Script: "Financial Times 25/May/2024 What went wrong with capitalism" Time Sun Jun 16 07:54:52 UTC 2024 nBits: 0x1d0fffff

PROGRAMMATIC HARD FORKS

Until on-chain governance is implemented the chain will be upgraded with a hard fork every 50,000 blocks

Bitcoin Core integration/staging tree

https://bitcoincore.org

For an immediately usable, binary version of the Bitcoin Core software, see https://bitcoincore.org/en/download/.

What is Bitcoin Core?

Bitcoin Core connects to the Bitcoin peer-to-peer network to download and fully validate blocks and transactions. It also includes a wallet and graphical user interface, which can be optionally built.

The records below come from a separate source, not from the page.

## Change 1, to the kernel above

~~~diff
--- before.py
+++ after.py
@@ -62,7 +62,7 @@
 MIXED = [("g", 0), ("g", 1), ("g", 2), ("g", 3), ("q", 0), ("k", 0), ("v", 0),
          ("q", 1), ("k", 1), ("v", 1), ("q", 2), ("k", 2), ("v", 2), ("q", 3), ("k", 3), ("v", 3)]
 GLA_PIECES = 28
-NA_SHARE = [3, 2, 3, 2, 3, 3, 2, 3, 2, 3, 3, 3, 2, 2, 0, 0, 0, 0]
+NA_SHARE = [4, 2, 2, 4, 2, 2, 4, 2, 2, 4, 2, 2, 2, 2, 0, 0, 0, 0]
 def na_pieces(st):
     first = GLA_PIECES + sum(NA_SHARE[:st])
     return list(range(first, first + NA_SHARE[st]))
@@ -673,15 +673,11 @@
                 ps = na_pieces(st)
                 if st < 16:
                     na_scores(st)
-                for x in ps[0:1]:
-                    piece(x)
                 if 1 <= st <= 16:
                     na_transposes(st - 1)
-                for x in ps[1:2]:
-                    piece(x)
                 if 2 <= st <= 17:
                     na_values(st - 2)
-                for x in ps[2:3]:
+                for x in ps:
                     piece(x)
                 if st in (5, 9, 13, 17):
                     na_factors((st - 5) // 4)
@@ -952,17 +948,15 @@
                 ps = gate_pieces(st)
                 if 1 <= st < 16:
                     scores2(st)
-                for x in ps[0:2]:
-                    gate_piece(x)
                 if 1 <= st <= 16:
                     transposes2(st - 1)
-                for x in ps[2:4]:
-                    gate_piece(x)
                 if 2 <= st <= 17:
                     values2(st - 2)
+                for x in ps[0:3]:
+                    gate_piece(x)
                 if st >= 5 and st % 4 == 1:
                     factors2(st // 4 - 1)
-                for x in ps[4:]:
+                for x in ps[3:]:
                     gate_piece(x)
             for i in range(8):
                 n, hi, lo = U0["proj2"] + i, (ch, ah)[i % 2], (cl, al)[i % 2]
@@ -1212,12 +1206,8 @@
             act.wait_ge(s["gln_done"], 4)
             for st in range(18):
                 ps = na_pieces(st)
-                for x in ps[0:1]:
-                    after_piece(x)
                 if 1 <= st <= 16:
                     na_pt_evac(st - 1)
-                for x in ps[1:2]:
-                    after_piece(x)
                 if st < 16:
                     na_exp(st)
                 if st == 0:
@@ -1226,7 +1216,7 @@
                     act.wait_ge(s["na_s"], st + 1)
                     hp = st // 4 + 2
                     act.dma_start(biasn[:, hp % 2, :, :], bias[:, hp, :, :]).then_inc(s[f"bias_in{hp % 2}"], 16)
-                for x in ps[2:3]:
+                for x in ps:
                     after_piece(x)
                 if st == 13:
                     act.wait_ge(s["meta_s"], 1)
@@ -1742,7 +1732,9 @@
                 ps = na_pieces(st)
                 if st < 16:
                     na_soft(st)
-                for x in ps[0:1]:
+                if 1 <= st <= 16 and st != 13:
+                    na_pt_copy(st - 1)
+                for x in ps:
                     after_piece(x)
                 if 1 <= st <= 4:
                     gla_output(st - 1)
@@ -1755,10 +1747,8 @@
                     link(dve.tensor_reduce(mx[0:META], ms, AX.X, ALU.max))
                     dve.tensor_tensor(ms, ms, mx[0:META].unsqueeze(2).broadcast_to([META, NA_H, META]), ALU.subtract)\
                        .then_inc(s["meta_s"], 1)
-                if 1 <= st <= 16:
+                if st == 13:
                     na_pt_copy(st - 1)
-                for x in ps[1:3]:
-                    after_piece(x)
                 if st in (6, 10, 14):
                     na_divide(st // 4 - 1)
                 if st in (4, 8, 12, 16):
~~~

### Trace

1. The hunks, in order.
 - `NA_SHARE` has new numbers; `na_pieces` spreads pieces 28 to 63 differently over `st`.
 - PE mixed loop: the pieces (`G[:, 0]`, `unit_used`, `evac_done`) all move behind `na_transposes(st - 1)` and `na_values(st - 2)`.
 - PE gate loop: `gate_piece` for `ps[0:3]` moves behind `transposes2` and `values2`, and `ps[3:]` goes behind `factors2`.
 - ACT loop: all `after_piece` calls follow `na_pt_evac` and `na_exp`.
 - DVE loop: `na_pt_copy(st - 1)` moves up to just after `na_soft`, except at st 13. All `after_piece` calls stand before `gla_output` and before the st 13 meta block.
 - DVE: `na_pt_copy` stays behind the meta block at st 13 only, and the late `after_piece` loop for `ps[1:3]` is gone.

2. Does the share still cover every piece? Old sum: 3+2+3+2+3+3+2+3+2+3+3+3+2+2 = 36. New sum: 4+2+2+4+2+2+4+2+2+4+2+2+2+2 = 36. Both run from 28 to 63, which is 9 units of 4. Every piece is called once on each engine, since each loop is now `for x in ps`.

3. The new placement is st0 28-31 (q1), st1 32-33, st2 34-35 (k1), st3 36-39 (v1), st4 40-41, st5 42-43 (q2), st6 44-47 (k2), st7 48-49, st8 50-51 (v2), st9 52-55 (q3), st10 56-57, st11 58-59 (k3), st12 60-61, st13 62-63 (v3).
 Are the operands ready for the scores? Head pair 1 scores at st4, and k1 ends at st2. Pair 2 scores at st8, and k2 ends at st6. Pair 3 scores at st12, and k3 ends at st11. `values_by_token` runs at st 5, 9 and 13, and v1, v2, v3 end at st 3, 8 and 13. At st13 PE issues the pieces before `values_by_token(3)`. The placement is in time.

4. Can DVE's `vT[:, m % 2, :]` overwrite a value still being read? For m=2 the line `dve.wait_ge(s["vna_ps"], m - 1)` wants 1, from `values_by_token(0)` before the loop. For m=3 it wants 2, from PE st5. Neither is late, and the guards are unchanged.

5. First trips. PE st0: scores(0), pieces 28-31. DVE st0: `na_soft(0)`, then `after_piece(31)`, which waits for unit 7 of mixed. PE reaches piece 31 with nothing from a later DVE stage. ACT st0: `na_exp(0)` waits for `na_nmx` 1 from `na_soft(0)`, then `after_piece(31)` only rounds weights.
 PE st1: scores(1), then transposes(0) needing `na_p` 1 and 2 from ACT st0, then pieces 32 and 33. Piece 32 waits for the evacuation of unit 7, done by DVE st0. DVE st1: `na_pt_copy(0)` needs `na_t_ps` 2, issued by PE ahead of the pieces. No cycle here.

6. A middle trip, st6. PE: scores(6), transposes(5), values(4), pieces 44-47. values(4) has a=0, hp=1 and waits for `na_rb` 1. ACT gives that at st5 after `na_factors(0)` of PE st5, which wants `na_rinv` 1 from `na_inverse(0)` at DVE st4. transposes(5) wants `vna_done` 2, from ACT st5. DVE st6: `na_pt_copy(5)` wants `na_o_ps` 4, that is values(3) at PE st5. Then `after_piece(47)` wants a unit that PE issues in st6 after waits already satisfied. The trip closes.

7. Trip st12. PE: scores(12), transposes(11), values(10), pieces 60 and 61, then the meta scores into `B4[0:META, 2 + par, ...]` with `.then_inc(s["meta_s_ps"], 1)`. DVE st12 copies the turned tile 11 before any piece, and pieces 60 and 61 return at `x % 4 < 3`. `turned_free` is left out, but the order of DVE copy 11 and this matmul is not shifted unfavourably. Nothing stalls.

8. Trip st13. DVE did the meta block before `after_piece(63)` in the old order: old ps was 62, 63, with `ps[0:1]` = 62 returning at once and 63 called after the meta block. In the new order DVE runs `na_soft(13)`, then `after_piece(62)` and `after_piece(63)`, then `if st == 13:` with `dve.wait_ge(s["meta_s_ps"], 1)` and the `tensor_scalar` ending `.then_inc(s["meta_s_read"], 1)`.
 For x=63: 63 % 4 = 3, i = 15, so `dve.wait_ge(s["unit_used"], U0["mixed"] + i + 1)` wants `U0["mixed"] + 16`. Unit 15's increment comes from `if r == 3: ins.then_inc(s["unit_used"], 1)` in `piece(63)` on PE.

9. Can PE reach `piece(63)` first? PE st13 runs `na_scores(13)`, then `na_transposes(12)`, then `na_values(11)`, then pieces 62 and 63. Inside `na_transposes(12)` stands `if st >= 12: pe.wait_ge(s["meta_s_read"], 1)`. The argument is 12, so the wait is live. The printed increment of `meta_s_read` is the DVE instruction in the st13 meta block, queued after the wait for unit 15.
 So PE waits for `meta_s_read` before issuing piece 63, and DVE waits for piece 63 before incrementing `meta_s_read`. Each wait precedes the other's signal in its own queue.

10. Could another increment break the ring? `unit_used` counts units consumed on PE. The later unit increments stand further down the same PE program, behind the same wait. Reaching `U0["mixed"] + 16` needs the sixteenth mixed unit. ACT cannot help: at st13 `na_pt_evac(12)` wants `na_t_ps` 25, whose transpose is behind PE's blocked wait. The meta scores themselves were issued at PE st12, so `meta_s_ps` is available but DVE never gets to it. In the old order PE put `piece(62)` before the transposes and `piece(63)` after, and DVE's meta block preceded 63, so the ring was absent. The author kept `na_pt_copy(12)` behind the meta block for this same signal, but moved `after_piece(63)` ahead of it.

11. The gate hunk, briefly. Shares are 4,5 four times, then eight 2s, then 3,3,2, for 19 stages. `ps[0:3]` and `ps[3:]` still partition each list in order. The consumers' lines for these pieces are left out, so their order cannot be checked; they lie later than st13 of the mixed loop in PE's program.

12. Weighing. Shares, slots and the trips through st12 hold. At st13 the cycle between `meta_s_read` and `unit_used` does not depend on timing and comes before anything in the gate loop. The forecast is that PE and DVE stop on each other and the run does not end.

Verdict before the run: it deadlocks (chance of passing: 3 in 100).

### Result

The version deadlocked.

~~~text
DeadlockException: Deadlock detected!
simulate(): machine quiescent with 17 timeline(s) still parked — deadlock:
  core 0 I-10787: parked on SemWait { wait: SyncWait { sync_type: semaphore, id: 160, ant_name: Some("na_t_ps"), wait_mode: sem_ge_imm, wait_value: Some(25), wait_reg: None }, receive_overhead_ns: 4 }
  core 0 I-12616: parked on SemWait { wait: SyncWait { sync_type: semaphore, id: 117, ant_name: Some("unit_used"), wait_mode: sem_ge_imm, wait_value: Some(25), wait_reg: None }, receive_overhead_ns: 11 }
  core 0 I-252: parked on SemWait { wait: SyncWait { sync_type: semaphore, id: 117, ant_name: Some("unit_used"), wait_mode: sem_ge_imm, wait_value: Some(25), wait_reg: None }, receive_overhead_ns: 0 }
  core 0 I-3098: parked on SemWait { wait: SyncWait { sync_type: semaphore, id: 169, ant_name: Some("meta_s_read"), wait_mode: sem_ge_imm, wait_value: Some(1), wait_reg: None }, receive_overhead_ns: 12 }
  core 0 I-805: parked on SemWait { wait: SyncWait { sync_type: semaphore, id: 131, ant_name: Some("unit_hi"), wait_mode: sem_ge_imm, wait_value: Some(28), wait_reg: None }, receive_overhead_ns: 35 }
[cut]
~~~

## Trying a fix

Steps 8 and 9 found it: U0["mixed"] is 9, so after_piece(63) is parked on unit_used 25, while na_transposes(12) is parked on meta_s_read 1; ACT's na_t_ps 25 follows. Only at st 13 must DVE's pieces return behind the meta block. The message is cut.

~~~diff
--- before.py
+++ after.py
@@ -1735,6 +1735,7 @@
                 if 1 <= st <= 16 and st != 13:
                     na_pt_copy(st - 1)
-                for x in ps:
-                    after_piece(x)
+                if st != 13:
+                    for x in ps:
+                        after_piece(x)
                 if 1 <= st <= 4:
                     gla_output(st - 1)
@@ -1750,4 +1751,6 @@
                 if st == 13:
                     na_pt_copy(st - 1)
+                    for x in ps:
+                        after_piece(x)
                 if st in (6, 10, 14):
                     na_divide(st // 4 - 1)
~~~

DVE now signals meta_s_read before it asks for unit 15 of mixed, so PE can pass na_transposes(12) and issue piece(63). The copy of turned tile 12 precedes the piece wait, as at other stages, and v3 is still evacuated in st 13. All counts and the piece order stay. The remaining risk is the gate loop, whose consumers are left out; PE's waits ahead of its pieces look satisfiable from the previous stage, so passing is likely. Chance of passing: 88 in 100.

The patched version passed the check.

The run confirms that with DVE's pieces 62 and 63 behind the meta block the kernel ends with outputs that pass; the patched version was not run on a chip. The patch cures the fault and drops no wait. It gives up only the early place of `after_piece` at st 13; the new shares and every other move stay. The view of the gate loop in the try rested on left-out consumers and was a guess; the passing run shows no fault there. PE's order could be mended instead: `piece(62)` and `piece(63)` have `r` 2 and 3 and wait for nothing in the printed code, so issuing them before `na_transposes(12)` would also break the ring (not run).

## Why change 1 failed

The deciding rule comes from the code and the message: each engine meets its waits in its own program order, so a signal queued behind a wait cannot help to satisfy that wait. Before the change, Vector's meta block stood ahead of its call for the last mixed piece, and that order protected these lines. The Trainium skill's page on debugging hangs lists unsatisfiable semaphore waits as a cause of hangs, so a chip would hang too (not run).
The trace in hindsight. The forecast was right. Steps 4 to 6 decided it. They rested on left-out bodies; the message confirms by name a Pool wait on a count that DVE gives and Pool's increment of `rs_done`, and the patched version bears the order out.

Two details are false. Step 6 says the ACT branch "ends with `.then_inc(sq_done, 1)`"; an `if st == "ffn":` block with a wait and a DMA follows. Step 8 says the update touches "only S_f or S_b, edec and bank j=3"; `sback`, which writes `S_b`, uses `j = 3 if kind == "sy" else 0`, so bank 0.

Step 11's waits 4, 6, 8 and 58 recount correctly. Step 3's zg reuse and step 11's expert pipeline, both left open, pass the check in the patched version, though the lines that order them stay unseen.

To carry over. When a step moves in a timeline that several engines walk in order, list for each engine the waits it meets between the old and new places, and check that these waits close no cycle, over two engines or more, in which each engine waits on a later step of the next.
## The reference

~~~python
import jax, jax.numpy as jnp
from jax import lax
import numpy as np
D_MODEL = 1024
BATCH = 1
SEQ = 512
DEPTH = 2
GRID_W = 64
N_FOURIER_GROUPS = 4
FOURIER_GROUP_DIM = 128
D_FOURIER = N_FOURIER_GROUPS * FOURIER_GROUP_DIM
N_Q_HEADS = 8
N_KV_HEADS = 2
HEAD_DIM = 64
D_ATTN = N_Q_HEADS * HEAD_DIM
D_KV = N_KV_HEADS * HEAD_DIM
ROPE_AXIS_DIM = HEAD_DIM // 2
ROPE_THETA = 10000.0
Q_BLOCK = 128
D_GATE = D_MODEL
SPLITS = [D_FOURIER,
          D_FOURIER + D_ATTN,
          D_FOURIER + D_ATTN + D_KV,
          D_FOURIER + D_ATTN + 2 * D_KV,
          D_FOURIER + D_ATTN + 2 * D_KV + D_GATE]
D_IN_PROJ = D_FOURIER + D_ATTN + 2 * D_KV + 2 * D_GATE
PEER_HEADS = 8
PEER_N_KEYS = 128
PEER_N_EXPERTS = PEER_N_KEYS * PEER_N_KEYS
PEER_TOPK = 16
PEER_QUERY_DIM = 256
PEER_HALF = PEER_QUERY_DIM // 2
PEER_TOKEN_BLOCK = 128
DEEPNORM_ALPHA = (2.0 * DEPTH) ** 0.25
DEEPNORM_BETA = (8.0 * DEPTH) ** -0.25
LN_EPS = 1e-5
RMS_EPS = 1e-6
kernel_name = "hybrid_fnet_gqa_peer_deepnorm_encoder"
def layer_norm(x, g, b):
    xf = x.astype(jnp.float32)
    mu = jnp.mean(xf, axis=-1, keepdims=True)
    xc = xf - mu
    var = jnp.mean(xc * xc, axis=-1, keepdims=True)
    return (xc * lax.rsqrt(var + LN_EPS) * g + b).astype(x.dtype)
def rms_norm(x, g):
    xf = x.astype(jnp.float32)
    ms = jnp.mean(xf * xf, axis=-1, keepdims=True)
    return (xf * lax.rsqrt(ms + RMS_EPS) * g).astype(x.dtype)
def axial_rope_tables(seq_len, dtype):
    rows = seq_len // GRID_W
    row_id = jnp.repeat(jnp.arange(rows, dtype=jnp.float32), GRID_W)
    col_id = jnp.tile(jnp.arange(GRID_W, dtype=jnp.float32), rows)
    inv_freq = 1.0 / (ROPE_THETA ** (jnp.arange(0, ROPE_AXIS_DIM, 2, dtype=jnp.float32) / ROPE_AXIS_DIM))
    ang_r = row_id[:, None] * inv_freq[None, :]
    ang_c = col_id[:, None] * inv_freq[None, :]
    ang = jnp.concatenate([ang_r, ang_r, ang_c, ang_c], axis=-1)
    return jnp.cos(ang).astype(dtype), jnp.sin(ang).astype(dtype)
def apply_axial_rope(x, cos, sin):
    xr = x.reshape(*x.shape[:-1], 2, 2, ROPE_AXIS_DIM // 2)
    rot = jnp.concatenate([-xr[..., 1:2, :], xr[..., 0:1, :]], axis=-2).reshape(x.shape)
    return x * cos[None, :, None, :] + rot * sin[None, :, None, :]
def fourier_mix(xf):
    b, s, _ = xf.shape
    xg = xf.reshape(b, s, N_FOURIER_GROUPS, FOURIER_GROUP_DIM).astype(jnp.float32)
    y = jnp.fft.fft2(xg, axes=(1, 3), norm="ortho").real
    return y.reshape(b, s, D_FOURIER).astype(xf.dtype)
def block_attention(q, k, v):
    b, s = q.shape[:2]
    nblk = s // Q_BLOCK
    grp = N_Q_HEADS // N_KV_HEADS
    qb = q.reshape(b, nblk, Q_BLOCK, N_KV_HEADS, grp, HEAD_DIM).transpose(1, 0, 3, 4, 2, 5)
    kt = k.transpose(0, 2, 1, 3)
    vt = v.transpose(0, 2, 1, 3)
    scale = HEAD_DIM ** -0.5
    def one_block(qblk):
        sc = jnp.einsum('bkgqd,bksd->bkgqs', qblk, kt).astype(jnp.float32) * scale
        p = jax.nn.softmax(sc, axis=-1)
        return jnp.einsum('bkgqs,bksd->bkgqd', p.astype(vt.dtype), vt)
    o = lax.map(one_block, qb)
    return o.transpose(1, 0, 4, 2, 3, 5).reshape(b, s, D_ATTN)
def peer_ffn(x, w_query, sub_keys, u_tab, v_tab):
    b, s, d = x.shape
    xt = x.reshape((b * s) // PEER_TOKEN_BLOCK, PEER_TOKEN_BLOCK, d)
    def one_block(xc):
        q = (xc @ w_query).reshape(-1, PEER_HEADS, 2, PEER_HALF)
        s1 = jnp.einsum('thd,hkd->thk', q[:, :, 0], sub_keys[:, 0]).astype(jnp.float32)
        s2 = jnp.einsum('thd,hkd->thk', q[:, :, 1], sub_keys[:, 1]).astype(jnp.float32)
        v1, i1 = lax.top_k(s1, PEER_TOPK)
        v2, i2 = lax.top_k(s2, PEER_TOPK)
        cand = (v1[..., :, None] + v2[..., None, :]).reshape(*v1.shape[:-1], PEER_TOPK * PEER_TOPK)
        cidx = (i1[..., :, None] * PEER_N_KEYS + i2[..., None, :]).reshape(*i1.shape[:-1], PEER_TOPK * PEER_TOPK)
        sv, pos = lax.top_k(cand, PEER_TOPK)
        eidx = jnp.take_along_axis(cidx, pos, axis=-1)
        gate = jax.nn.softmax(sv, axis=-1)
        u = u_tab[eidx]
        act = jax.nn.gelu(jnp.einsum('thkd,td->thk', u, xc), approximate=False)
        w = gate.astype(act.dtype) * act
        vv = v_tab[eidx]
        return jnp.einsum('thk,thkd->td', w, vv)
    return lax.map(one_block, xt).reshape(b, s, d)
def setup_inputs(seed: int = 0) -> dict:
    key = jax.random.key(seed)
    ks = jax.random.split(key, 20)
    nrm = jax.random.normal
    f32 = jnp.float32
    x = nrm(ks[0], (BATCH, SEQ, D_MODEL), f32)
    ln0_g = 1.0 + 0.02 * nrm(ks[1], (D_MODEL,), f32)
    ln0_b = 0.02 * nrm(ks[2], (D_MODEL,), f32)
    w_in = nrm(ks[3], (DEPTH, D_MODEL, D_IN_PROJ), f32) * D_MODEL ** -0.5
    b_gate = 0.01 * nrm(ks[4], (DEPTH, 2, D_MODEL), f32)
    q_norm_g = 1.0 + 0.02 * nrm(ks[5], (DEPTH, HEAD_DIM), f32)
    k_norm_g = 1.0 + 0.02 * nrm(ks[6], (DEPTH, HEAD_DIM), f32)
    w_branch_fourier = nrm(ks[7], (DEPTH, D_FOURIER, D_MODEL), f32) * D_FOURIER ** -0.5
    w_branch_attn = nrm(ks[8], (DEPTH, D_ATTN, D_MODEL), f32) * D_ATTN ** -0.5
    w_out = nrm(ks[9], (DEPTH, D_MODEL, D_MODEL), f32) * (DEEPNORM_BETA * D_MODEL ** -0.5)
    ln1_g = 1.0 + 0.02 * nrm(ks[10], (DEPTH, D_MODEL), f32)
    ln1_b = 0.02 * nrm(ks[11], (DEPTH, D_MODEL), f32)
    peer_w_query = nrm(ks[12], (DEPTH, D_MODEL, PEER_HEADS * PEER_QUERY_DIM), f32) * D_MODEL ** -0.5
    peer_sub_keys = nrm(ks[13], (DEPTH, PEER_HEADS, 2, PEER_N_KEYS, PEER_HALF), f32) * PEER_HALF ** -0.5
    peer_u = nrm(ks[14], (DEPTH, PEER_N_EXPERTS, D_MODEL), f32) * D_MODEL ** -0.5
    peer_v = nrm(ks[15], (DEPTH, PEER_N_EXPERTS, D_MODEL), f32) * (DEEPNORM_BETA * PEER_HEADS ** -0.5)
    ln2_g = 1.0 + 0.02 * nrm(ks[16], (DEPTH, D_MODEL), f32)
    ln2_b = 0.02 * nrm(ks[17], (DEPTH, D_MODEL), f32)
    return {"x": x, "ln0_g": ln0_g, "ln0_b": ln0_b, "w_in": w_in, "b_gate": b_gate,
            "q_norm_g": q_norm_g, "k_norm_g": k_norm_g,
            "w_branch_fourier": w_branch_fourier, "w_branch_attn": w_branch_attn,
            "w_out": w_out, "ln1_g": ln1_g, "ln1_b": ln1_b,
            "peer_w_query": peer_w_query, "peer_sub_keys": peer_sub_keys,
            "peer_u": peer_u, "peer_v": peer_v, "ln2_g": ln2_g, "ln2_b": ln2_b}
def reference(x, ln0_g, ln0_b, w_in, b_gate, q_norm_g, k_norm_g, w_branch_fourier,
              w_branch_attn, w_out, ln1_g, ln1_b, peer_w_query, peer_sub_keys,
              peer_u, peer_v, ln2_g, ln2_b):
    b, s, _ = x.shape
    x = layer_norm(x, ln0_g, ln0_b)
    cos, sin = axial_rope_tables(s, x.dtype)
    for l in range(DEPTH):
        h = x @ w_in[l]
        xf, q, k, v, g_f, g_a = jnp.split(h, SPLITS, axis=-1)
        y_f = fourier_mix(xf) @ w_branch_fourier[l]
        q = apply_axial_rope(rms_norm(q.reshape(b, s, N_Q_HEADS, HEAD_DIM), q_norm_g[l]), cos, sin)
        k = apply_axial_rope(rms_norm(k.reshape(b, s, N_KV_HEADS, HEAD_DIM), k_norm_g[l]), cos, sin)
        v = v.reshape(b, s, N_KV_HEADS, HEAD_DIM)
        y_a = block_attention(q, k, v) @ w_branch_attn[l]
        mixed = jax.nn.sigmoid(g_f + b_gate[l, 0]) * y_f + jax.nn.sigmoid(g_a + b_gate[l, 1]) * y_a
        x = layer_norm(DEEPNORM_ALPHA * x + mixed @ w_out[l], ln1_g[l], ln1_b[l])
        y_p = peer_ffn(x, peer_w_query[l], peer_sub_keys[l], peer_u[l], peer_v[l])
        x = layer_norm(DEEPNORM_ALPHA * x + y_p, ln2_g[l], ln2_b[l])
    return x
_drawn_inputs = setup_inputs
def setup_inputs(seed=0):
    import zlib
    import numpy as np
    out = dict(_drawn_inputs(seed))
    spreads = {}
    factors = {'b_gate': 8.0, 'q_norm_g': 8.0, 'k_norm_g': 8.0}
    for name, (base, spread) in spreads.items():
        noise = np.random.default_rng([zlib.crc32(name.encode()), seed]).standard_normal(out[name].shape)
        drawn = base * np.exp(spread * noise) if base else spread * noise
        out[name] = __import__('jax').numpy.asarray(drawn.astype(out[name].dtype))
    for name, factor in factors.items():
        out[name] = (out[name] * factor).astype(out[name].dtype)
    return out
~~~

Further information about Bitcoin Core is available in the doc folder.

License

Bitcoin Core is released under the terms of the MIT license. See COPYING for more information or see https://opensource.org/licenses/MIT.

Development Process

The master branch is regularly built (see doc/build-*.md for instructions) and tested, but it is not guaranteed to be completely stable. Tags are created regularly from release branches to indicate new official, stable release versions of Bitcoin Core.

The https://github.com/bitcoin-core/gui repository is used exclusively for the development of the GUI. Its master branch is identical in all monotree repositories. Release branches and tags do not exist, so please do not fork that repository unless it is for development reasons.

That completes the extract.